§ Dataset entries
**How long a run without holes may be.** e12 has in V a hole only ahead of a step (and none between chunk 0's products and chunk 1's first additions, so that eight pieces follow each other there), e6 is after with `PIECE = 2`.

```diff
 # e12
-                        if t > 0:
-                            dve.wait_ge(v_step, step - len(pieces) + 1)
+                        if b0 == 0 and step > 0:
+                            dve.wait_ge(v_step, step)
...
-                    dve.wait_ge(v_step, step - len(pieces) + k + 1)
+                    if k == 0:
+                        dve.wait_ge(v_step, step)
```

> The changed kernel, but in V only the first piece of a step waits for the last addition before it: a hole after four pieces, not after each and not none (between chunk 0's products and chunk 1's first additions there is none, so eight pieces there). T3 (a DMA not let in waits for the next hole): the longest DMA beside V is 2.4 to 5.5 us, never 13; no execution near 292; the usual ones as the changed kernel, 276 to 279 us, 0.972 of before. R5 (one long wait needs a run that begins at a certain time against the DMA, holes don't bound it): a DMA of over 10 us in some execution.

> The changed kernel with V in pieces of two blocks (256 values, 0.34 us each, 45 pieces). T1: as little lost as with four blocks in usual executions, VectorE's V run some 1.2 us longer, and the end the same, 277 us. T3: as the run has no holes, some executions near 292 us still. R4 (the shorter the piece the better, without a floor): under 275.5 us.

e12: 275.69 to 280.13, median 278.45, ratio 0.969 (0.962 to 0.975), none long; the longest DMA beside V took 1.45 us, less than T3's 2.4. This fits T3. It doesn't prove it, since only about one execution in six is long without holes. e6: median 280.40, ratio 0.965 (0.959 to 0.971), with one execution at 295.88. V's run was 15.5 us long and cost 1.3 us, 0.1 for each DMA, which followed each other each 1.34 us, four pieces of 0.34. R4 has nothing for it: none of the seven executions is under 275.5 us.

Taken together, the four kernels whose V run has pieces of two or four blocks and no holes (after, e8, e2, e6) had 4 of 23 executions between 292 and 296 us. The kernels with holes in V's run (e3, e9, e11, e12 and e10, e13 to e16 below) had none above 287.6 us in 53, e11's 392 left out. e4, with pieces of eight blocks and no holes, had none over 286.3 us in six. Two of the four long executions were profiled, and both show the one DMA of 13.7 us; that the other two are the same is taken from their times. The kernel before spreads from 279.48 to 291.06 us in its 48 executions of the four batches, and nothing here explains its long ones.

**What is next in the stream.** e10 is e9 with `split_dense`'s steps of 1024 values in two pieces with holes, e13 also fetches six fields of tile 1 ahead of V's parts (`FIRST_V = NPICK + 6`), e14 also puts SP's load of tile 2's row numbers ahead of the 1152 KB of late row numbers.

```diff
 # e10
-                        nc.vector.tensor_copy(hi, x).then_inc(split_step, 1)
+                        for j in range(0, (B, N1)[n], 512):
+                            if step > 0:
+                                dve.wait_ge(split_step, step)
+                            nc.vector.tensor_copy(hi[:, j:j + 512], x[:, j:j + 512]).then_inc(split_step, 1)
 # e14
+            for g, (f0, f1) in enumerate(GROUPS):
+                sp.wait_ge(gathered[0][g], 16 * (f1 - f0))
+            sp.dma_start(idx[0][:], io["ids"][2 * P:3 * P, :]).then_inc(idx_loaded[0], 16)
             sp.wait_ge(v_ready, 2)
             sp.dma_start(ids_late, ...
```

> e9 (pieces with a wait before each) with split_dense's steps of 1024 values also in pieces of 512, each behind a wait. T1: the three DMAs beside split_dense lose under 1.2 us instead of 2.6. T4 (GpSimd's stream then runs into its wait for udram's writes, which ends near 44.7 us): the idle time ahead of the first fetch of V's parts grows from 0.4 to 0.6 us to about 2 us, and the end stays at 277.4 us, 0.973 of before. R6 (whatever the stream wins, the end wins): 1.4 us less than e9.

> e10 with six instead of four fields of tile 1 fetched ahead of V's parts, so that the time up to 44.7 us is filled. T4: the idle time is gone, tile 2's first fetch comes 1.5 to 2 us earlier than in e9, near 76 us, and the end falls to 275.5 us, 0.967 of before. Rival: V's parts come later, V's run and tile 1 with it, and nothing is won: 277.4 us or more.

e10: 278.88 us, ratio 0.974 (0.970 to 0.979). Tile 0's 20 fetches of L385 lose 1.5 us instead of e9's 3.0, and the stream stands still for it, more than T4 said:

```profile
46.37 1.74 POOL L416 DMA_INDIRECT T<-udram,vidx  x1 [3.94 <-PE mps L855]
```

§ Your goal
Nothing but a number is needed: the count of lines above that contain "ratio".

§ Expected answer
2